Epiphany
III (Mark 1: 14-20)
Repent
and believe the Good News
Good news seldom sells.
Bad news not only sells it can be used to instill
fear and manipulate people.
There was an abundance of bad news in the religion
of the first century. Most if not all of the sects of Judaism taught that the
purpose of religion was to help people avoid God’s wrath and earn God’s favor.
The means to accomplish this was the Law. It was
based on the Ten Commandments as well as the 606 additional laws Moses recorded
during his lifetime. It was expanded by religious scholars to a large
complicated system of thousands and thousands of rules and regulations.
That kind of a system required religious lawyers to
interpret the law, religious courts to make judgments, religions police to
enforce and an all-encompassing council, the Sanhedrin, to administer the
system. The religion of the day said: follow these laws and we guarantee God
will give you good things. Break these laws and we will punish you to
administer God’s wrath. The great fear in law based religion is that if the
righteous fail to punish the unrighteous then God’s wrath will fall on them as
well.
Jesus never disputed the holiness of the law. He
also never said: follow these laws in order to gain God’s favor and avoid God’s
wrath. Jesus had a very different message: follow me.
This message is the Good News that God is real, God
is personal, God is love, God is Jesus Christ. It is a unique message. No other
prophet or religious teacher has said this.

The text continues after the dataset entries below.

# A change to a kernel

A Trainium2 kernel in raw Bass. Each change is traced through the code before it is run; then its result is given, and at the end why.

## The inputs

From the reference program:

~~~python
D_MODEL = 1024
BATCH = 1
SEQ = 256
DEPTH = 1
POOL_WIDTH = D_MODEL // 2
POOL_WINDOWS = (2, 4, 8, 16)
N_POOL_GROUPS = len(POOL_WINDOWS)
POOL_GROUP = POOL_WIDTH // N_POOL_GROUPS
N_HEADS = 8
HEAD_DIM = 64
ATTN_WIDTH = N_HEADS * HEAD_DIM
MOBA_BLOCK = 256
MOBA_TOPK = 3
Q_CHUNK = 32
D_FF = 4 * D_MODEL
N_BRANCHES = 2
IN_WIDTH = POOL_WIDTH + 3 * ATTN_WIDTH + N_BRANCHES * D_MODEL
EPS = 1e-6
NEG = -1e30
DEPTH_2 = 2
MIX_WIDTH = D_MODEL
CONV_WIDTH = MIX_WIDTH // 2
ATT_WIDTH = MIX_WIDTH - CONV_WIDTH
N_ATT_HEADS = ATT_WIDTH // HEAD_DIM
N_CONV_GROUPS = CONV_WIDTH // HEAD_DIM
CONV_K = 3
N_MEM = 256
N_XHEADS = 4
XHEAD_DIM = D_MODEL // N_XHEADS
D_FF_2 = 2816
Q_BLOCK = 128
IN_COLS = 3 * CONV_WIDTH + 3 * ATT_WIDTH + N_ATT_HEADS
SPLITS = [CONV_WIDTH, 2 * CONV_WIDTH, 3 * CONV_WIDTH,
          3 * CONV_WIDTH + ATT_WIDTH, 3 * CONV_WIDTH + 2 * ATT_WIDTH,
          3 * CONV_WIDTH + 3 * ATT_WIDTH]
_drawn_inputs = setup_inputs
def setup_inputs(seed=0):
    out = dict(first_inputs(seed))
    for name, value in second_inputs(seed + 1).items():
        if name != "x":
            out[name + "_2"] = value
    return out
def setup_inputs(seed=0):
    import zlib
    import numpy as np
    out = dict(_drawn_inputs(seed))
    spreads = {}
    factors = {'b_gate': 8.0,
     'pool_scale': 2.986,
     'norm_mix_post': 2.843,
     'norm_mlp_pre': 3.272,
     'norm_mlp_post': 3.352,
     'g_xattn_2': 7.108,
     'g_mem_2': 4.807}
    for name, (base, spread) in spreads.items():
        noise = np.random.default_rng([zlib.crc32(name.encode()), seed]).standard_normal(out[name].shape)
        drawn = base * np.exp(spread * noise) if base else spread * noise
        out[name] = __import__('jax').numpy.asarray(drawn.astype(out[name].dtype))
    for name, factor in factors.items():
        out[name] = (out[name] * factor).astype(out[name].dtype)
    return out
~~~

They speak of following a law, a
set of spiritual disciplines or a pattern of rituals. Only Jesus says: follow
me. Only Jesus says: repent and believe the Good News.
The Good News is the real presence of God incarnate
in Jesus Christ.
The bad news, from which we need to repent, is the
human tendency to create God in our own image. The Bible describes two basic
results from this choice. One is a religion of rigid, inflexible uncompromising
beliefs and laws. The other is the lack of all standards, boundaries and structures.

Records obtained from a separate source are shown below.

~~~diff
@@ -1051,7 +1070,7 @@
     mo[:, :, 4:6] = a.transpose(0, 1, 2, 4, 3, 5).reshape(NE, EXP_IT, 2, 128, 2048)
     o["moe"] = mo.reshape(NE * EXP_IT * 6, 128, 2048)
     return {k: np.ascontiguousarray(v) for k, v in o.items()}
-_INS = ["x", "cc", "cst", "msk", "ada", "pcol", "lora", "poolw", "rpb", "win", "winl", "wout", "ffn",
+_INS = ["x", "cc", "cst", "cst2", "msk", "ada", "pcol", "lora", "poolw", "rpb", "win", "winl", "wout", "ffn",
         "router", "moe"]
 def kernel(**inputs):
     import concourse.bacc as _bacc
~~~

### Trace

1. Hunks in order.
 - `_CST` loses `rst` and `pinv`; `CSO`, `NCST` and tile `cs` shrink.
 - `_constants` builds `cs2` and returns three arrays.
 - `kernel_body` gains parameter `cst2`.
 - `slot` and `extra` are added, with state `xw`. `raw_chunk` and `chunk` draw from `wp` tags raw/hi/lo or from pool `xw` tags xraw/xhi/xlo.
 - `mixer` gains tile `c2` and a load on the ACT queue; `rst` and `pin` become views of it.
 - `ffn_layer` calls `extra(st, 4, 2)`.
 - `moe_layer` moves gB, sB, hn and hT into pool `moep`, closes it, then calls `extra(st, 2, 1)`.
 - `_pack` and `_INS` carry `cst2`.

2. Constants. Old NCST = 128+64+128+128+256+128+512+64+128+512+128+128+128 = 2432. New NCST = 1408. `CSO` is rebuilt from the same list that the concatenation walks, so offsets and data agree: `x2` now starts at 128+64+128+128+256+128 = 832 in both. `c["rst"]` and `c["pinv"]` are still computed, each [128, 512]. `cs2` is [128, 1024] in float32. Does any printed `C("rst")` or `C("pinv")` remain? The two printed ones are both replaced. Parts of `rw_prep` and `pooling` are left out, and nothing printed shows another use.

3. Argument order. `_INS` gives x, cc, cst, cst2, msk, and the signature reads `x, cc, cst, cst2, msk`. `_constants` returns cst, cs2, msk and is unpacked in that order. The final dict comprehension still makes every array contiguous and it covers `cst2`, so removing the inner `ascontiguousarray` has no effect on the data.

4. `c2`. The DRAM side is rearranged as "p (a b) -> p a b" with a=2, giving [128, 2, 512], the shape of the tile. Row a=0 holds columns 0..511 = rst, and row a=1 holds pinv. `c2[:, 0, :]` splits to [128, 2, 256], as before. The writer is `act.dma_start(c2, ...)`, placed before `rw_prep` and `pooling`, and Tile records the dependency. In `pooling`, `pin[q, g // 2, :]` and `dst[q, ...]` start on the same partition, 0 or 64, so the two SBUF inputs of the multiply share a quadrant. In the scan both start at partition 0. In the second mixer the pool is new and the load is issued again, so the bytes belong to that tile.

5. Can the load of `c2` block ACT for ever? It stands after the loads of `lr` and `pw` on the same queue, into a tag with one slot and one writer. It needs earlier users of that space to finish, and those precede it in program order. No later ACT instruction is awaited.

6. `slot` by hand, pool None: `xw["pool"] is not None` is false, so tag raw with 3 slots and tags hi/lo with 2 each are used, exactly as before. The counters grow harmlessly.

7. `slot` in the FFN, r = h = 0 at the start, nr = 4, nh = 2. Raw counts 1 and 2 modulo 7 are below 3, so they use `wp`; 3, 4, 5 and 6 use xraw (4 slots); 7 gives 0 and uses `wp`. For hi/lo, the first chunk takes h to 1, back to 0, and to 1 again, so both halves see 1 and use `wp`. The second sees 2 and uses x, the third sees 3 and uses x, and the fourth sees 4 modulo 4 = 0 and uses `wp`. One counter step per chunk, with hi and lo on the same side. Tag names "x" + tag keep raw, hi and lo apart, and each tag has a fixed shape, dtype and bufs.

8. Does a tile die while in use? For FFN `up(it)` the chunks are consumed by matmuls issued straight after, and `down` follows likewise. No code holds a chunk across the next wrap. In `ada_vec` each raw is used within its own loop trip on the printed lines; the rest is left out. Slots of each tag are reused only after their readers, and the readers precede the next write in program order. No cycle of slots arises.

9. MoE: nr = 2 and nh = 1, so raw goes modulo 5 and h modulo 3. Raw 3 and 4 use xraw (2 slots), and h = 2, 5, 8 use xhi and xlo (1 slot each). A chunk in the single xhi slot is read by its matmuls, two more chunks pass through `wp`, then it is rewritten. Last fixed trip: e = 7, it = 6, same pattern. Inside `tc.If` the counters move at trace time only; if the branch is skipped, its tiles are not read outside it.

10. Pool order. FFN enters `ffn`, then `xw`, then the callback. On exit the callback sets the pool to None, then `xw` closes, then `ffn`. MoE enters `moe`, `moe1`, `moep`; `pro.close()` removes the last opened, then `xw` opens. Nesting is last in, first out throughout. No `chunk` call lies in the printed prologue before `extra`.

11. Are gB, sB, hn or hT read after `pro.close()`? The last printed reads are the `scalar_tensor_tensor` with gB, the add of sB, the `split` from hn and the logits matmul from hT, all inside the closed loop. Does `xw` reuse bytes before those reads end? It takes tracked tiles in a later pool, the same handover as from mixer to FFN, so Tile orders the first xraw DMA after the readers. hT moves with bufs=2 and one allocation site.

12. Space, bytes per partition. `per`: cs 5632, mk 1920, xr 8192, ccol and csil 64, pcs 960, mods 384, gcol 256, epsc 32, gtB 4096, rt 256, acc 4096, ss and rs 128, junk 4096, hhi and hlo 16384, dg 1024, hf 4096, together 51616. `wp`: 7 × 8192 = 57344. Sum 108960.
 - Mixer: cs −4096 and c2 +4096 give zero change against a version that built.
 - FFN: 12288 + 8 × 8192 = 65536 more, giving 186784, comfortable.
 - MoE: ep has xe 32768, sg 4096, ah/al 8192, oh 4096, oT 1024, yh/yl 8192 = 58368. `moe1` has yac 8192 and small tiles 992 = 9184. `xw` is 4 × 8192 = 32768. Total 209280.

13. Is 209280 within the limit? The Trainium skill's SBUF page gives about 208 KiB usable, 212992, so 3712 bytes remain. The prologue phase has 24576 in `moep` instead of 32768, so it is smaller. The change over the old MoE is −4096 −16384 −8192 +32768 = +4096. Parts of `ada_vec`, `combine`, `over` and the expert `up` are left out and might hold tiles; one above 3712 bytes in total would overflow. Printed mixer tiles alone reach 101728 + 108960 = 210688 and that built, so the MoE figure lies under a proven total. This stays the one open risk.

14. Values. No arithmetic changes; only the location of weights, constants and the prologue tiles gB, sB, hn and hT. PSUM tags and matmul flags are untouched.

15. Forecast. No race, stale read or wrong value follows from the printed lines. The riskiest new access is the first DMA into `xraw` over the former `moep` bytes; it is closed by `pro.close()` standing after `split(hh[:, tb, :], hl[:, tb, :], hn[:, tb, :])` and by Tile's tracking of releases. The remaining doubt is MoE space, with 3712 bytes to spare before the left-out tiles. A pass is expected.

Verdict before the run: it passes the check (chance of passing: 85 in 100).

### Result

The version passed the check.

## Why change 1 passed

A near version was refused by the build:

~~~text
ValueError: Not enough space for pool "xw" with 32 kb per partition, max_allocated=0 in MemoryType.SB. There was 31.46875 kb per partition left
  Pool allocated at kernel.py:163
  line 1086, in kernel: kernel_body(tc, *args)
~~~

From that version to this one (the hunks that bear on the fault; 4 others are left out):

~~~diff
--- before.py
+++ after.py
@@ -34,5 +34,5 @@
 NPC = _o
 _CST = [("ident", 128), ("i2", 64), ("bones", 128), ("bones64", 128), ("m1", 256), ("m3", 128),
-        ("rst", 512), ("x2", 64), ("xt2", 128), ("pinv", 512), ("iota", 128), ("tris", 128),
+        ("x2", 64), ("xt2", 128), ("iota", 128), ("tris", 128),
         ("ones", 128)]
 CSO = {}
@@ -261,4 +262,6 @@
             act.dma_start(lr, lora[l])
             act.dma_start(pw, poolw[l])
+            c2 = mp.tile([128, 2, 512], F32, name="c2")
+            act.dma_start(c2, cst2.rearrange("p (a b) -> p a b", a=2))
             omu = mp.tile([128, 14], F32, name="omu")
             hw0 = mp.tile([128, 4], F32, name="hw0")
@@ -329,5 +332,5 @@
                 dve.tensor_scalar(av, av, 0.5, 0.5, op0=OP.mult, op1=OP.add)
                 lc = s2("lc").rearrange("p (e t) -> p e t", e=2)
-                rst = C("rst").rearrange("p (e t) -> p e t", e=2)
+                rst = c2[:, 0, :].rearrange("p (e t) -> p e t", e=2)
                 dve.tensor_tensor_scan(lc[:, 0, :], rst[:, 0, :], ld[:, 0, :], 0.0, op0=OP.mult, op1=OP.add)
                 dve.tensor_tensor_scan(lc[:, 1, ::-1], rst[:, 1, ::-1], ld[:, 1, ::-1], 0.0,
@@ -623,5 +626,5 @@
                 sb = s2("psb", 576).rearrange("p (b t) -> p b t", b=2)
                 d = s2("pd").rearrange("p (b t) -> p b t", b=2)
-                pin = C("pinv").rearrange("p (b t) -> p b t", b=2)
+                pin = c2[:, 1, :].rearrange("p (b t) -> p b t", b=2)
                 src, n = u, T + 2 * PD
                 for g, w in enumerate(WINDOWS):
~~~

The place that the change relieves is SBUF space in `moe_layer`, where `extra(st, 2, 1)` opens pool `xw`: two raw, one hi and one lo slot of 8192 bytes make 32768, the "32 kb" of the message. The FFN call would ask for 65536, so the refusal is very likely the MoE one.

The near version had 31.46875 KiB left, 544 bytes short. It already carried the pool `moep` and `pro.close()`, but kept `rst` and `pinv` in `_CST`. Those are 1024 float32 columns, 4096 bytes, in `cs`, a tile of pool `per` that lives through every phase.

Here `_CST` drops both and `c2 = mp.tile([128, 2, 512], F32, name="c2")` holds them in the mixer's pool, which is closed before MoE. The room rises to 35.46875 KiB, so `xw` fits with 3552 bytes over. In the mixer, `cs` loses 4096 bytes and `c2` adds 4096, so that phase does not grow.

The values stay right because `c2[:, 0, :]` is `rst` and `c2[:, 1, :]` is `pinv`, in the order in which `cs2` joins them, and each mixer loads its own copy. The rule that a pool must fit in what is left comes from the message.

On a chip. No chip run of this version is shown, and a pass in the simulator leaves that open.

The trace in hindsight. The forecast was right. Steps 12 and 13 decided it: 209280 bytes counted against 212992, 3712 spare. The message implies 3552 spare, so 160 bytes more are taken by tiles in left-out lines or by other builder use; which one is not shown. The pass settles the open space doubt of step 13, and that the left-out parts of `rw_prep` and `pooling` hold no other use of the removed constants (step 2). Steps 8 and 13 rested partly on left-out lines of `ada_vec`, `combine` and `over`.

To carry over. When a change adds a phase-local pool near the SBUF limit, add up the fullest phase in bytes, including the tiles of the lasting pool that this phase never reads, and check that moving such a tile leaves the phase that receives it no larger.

What these approaches share in common is the erosion of civility, kindness and
compassion in society as a result of the assertion of self-will through pride.
Jesus offers a different way. It is the middle way
of grace through faith in love.
It is the way that invites us to give up our demands
and fears and judgments by entering into a personal relationship with the
living God.
In the context of that personal relationship the law
becomes a tutor and a guide. Our focus is on using the law in union with the
Holy Spirit to discern where we need to seek divine help to transform our
particular sins back into their original virtues. The Good News liberates. The
bad news enslaves.
The Good News helps us to grow, transform and build.
The bad news gives us permission to judge, condemn and destroy. The Kingdom of God is a set of relationships
we create and nurture in union with God.
The Kingdom of God is not something we impose by law
and by force. As we grow into the Kingdom by grace through faith we become the change
people long for and thirst for.
People came to Jesus because he told them the Good
News that God is universal unconditional love. People followed Jesus because he
showed them a new way of living in relationship with God and other people.
People received the gift of Jesus as they came to understand that Jesus is the
real presence of God reaching out to all people everywhere with the Good News
that God is with us and God is for us.
Jesus asks us today to surrender judgment and
condemnation of others as well as ourselves. Jesus asks us to receive the reality
of God as Good News for us and for all people everywhere.